From: greggirwin:mindspring at: 21-Aug-2003 11:40
Hi Sunanda,
Sac> I'd like to be able to compare two scripts (or any pair of newline-separated
Sac> text items) and get a block of the differences.
Volker and I have each tackled this, but in different ways. I'm not
sure where his latest stuff is (Volker?), mine is included below. His
has a GUI front end; mine is just code-based. Got it working and it's
collected dust since then.

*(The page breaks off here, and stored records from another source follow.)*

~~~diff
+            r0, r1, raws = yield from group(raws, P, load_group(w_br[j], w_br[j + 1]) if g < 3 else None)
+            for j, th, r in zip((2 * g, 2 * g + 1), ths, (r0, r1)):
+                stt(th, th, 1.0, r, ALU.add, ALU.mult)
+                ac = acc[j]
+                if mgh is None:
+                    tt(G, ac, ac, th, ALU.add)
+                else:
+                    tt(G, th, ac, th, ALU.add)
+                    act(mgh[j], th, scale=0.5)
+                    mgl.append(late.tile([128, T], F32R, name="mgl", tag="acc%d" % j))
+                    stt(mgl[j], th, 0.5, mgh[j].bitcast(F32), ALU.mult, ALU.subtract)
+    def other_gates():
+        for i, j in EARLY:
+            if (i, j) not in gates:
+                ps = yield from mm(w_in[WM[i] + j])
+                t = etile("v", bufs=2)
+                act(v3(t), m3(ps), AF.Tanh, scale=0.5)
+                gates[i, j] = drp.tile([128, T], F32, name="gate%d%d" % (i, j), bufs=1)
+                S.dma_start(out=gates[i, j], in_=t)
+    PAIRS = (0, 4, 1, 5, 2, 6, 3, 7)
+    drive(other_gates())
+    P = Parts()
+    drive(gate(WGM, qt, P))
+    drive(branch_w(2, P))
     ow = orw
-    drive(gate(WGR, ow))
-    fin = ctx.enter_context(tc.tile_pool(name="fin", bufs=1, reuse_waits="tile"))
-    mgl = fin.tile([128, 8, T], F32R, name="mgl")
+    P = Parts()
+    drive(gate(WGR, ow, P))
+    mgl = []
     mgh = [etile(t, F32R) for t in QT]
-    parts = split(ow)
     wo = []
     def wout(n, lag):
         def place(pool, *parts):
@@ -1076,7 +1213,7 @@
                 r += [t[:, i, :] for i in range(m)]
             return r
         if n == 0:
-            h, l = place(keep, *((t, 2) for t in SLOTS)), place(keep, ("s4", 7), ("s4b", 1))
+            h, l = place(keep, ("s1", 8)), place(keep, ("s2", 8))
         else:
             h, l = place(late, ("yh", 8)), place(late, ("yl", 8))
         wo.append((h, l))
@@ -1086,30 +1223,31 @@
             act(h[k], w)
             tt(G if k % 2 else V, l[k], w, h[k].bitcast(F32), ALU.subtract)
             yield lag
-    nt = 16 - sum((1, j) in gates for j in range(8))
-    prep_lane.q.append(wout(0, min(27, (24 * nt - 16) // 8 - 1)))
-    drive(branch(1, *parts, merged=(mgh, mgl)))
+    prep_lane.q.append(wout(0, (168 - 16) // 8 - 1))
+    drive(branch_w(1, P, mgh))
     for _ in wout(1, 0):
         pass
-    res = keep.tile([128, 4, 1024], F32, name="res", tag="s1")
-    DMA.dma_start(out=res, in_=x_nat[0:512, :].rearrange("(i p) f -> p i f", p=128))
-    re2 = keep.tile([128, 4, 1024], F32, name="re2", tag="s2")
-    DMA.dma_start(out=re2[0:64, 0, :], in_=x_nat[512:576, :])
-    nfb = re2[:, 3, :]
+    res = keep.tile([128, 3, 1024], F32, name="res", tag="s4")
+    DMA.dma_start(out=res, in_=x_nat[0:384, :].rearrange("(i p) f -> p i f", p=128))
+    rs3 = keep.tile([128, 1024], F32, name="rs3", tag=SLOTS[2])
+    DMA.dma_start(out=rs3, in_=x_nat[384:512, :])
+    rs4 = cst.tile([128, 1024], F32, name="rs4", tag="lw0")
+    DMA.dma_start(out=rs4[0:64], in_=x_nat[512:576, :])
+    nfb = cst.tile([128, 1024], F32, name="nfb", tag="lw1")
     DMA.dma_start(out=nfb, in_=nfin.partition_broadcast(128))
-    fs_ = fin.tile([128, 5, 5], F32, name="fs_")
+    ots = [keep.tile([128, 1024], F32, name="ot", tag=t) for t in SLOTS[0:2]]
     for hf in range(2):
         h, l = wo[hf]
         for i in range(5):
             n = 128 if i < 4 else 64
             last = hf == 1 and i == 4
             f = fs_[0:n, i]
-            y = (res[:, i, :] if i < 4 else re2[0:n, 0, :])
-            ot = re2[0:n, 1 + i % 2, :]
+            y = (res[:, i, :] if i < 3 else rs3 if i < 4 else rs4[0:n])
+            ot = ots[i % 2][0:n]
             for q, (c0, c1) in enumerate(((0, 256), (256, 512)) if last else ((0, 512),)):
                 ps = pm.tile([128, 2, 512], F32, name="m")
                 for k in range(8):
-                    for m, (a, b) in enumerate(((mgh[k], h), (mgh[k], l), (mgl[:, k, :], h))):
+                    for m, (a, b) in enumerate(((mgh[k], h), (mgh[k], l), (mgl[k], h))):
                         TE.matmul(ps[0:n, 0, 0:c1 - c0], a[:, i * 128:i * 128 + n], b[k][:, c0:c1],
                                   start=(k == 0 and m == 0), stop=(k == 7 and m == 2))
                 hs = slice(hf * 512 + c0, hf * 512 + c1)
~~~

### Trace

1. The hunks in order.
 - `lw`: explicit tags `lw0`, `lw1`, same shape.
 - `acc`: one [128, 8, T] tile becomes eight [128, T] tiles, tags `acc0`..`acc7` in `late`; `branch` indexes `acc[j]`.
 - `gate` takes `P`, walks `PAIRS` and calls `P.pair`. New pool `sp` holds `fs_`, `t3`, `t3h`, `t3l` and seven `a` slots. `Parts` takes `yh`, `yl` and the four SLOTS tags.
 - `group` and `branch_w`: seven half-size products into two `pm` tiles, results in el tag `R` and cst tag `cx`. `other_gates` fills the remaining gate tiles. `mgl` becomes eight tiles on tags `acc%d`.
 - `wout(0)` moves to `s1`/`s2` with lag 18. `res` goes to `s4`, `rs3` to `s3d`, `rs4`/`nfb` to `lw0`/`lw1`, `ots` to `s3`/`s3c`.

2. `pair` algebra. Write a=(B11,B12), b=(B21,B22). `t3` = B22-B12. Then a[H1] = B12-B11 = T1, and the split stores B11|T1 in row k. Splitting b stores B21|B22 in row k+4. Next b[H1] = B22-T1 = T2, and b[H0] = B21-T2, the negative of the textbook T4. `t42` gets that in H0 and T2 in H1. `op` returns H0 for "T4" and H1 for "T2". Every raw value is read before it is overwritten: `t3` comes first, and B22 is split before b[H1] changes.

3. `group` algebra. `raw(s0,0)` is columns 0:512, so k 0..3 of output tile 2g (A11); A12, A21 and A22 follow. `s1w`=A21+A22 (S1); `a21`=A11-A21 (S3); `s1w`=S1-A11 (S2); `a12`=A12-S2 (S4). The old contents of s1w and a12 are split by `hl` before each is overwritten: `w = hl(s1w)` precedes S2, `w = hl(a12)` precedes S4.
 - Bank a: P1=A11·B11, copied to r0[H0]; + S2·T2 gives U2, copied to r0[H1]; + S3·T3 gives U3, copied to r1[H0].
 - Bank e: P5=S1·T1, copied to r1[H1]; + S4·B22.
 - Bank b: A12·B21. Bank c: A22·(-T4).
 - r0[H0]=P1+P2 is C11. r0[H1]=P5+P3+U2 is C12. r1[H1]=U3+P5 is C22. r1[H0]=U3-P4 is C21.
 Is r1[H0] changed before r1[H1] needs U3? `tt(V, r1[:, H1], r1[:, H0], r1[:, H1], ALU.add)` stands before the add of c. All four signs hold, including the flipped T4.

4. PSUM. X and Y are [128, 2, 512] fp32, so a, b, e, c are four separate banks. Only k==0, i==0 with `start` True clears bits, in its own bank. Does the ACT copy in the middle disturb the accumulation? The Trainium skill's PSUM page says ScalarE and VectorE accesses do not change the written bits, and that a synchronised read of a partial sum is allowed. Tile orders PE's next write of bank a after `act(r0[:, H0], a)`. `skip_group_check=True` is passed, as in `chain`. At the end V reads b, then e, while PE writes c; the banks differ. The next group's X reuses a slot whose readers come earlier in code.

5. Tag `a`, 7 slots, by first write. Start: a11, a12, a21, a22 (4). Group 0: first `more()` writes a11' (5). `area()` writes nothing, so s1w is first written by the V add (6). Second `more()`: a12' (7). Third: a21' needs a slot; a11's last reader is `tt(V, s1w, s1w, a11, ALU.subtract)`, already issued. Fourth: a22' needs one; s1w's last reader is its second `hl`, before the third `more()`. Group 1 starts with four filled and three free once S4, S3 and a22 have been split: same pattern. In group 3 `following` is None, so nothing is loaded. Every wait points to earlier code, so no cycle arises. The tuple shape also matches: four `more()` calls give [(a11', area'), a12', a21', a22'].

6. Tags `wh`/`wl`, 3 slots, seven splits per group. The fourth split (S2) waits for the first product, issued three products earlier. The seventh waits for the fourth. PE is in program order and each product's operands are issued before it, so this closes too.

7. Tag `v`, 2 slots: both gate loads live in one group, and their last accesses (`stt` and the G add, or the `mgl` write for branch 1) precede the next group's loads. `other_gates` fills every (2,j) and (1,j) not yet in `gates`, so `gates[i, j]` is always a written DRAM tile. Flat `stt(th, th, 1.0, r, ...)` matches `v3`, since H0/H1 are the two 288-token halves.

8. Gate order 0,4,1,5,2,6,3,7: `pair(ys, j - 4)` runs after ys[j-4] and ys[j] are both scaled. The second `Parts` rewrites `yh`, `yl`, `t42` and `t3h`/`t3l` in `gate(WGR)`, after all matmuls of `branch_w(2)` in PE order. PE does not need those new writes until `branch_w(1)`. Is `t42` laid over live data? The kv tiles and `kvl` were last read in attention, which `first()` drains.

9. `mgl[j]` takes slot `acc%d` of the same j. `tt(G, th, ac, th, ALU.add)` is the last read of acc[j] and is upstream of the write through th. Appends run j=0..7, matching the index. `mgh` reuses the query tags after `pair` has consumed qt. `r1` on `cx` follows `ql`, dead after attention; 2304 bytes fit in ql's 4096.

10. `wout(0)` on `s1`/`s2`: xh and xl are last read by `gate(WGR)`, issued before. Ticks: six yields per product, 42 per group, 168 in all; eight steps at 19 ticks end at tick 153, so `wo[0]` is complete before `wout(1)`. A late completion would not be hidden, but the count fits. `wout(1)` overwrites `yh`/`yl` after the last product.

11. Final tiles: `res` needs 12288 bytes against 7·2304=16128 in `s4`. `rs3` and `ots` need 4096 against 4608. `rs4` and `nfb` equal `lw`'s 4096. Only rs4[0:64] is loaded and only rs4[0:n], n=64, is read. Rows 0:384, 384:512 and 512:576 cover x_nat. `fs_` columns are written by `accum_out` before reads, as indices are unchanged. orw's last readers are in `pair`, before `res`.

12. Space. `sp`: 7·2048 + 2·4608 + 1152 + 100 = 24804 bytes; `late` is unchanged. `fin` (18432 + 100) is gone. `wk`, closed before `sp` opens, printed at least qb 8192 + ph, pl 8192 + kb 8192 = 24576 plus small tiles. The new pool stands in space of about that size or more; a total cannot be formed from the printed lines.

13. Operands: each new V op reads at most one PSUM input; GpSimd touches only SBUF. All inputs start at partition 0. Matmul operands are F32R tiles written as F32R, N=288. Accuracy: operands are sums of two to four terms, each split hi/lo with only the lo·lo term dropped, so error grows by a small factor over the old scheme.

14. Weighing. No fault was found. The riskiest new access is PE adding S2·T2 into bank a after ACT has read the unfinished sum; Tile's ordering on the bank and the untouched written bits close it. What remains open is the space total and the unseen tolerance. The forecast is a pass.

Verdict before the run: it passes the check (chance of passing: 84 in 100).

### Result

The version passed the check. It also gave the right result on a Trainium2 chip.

Not polished, lots of "idea" stuff in there
cluttering things up, but maybe something you can use.
-- Gregg
Basic use of DIFF engine. (No, these are not to be considered "real"
docs. :)
1) Load %rdiff-0.r, which uses %lcs-0.r
do %rdiff-0.r
2) Run diff/create against two series values to find the differences
between them.
a: "empty_bottle"
b: "nematode_knowledge"
diff-blk: diff/create a b
diff-blk would now contain this:
[
remove/part at result 1 1
change/part at result 3 ["p"] 1
insert at result 5 ["y"]
remove/part at result 6 3
insert at result 7 ["b"]
remove/part at result 8 2
insert at result 9 ["tt"]
remove/part at result 11 1
append clear at result 13 [""]
]
3) The result of diff/create is a block of REBOL commands that can
be DOne against the second series (b) you passed to diff/create
to turn it into the first series (a). I.e. it's a patch you can
DO to apply it.
aa: diff/apply copy b diff-blk
REBOL [
Title: "lcs-0"
File: %lcs-0.r
Author: "Gregg Irwin"
EMail: [gregg--pointillistic--com]
Version: 0.0.1
Copyright: "Copyright © 2002 Pointillistic Software. All Rights Reserved."
history: [
0.0.1 [
{Initial test version.}
]
]
comment: {
Provides longest-common-subsequence differencing mechanism. This version
(level 0) uses a simple LCS matrix, which is *very* inefficient in its
use of space (high space complexity). It takes about 4.5 second on my P900
to spin through two identical files of ~700 lines (~24K) and find their
LCS's.
In addition to the base build-matrix function, there are a number of other
routines, which are highly redundant and are here for testing, to see how
I think this thing should work in practice.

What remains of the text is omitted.